Ollama — Setup

Local LLM inference engine. Runs natively (systemd service) on a dedicated Debian LXC (107). Listens on 0.0.0.0:11434 so other hosts and Docker containers can reach it.

Infrastructure

Host	LXC ID	Internal	CPU	RAM	Disk
Debian LXC	107	192.168.1.107:11434	4 cores	32 GiB	450 GiB (sde → `ollama-disk`)

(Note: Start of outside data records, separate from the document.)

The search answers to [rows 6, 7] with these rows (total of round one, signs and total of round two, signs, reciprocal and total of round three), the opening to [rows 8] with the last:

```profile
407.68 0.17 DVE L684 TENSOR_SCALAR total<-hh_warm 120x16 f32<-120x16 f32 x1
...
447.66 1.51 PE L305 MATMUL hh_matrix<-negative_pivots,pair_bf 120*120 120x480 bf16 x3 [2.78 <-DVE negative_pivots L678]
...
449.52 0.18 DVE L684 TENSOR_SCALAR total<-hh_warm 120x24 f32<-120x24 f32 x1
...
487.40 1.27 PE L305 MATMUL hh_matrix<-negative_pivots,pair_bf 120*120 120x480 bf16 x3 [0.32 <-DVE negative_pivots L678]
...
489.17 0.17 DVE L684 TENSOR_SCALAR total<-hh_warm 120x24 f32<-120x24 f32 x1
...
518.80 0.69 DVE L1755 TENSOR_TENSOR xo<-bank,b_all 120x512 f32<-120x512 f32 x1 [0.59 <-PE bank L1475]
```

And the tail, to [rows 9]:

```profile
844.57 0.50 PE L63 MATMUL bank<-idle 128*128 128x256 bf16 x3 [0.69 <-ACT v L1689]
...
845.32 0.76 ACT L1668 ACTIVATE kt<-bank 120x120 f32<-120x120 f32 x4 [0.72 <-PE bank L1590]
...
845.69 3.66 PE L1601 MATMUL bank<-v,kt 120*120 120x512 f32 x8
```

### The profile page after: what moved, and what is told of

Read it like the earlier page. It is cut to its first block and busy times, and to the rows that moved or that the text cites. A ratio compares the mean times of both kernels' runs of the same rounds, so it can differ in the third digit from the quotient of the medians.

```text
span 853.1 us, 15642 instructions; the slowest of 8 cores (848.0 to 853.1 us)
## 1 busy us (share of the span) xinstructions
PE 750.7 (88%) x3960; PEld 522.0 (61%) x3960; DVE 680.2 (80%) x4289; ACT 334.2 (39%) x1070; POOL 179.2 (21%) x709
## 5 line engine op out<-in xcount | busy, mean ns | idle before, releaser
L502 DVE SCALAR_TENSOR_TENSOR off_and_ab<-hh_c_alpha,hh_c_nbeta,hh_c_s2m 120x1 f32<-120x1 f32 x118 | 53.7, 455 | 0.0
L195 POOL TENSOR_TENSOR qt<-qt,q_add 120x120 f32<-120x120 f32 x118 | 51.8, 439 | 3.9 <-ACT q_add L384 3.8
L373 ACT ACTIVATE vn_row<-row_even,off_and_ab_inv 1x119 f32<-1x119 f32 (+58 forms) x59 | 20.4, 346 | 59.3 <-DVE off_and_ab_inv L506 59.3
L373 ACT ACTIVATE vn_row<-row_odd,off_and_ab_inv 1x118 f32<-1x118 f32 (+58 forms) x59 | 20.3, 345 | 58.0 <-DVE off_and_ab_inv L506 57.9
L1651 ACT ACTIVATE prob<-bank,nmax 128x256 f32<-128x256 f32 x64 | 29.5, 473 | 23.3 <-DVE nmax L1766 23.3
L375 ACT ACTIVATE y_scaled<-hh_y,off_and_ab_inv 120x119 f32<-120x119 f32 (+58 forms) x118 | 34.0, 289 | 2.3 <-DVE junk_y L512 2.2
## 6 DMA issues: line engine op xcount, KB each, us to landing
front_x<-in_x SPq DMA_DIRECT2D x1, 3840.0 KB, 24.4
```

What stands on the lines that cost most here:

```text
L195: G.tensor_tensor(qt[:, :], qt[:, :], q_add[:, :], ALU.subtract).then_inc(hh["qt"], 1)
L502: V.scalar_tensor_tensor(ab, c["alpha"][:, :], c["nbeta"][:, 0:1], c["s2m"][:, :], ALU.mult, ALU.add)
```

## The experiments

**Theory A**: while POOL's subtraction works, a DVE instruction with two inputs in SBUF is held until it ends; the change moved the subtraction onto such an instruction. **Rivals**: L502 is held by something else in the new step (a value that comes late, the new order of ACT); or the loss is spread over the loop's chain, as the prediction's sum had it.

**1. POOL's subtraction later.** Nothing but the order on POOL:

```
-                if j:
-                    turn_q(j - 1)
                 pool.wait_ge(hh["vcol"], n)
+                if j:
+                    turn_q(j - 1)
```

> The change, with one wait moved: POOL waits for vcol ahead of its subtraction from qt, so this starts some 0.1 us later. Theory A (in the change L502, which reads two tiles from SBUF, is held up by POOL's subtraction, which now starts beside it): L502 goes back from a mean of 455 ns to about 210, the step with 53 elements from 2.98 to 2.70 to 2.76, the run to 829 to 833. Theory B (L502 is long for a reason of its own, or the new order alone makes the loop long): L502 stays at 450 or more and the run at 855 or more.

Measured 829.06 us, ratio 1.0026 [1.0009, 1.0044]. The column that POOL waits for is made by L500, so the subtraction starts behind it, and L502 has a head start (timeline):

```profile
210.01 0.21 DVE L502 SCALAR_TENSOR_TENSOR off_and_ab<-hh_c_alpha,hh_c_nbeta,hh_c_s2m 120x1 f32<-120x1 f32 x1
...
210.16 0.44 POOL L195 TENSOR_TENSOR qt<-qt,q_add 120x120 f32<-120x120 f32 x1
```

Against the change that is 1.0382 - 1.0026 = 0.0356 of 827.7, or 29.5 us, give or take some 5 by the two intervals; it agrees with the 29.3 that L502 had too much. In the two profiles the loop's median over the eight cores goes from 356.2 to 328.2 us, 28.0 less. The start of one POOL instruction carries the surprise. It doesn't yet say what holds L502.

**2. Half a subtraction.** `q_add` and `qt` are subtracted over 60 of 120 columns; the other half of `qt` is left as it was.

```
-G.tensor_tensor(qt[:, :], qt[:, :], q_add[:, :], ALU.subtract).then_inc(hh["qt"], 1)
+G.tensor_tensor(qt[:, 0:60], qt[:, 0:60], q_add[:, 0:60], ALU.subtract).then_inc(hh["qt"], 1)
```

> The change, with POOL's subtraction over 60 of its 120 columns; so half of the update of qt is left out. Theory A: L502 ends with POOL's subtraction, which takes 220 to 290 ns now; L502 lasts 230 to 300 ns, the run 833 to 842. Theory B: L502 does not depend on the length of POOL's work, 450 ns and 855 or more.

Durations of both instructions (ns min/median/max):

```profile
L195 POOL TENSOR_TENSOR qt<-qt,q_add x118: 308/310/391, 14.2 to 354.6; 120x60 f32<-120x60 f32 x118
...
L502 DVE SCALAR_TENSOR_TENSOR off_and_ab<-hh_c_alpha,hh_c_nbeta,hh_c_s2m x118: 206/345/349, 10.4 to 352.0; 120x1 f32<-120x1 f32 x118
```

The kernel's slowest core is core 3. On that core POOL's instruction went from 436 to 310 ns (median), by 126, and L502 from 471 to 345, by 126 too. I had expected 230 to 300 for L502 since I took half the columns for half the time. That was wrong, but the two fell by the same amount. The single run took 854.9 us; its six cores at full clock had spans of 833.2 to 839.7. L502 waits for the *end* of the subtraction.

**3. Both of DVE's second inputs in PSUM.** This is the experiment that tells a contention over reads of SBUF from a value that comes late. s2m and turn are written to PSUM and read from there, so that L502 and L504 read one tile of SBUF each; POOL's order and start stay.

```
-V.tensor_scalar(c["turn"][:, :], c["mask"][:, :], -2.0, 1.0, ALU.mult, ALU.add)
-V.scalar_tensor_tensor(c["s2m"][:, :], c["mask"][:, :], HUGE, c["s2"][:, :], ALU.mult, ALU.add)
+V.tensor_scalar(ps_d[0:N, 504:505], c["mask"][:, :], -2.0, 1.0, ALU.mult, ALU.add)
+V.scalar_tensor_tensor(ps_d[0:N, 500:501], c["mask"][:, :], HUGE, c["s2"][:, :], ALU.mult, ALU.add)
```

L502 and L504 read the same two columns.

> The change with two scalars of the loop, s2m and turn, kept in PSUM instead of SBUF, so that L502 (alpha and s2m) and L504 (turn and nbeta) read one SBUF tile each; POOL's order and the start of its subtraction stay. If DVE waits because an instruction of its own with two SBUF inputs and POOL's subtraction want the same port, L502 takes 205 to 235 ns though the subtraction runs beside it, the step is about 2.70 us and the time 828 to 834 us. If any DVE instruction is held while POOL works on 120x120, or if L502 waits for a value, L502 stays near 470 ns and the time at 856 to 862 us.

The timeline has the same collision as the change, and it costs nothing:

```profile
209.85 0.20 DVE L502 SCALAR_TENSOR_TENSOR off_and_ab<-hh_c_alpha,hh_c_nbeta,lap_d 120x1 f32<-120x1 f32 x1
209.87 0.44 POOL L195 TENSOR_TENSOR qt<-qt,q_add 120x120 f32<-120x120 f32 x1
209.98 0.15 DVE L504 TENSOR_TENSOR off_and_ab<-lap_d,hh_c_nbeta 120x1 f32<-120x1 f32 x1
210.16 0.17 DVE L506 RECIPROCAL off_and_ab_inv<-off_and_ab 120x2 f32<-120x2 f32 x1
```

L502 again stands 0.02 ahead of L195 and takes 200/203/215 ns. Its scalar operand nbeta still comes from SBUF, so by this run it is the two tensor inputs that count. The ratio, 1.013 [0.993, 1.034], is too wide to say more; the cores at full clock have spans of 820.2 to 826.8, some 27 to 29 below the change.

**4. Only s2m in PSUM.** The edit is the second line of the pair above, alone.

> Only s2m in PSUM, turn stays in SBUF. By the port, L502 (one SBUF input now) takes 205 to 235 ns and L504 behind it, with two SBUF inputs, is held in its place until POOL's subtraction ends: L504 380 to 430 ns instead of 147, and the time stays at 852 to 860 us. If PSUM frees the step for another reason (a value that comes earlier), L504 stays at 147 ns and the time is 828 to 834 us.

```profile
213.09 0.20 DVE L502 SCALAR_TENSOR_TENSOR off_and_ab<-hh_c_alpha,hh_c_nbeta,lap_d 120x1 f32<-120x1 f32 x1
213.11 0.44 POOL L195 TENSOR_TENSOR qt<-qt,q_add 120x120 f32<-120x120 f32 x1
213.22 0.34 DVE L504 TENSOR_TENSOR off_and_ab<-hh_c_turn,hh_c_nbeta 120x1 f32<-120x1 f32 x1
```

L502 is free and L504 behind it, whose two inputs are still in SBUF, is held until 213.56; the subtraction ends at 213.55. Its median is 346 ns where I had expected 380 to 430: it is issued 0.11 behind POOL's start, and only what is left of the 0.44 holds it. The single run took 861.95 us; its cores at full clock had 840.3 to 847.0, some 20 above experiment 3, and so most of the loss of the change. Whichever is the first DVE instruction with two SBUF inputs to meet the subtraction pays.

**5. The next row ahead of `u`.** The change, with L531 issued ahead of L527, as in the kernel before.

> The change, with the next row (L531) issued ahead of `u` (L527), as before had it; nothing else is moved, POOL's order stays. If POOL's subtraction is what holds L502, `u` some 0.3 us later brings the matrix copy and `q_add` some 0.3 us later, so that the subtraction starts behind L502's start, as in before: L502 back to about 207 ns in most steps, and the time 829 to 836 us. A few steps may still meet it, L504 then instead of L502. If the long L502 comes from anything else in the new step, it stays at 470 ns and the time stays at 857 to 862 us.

No public URL — not exposed through Caddy.

Observability

Logs

Ollama logs are written to /var/log/ollama.log on LXC 107 (systemd service). Logs are collected via Grafana Alloy and shipped to Loki.

Query	Purpose
`{job="ollama"}`	All Ollama logs
`{job="ollama"} \\|= "error"`	Errors only
`{job="ollama"} \\|= "model"`	Model loading/inference

Access: Grafana → Explore → Loki → Enter query

Metrics

Ollama exports Prometheus metrics at http://192.168.1.107:11434/api/metrics.

Metric	PromQL	Purpose
Inference requests	`rate(ollama_eval_count[5m])`	Request throughput
Tokens generated	`rate(ollama_tokens_predicted[5m])`	Token generation rate
Model load time	`ollama_load_duration_seconds`	Model performance

Access: Add scrape target to Prometheus config, then: Grafana → Explore → Prometheus → Enter query

IaC

Artifact	Path
Playbook	`ansible/playbooks/ollama.yml`
Workflow	`.forgejo/workflows/ollama.yml`

The playbook manages the full lifecycle: 1. Formats /dev/sde as ext4, mounts at /mnt/pve/ollama-disk, registers as Proxmox dir storage (ollama-disk) 2. Destroys the old LXC 107 (if rootfs is not on ollama-disk) and creates a fresh one with the correct specs 3. Injects the runner's SSH key via pct exec so Ansible can connect 4. Installs and configures Ollama, then pulls all models

Re-running the playbook is safe — each step is idempotent.

Storage

Device	Mount (host)	Proxmox storage	LXC rootfs size
`/dev/sde` (466 GiB)	`/mnt/pve/ollama-disk`	`ollama-disk` (dir)	450 GiB

Currently configured models

Model	Tag	Size
Llama 2 34B Q4	`llama2:34b-chat-q4_0`	~20 GiB
Mistral 7B Q4	`mistral:7b-instruct-v0.3-q4_0`	~5 GiB
Mistral-NeMo 12B	`mistral-nemo`	~7 GiB
Phi 3.5	`phi3.5`	~3.8 GiB
Code Llama 34B Q4	`codellama:34b-instruct-q4_0`	~20 GiB
DeepSeek R1 32B	`deepseek-r1:32b`	~19 GiB
Qwen 2.5 Coder 32B	`qwen2.5-coder:32b`	~19 GiB

Total: ~94 GiB. Disk has ~350 GiB headroom for additional models.

Unresolved model requests

These were requested but have no standard Ollama library tag:

Mistral 34B Q4 — Mistral AI does not publish a 34B dense model. The MoE equivalent is mixtral:8x7b-instruct-v0.1-q4_K_M (~26 GiB). Add to the playbook once confirmed.
Neural Chat 34B Q4 — Intel's neural-chat on Ollama is 7B only. No 34B version exists. Add custom tag if sourced elsewhere.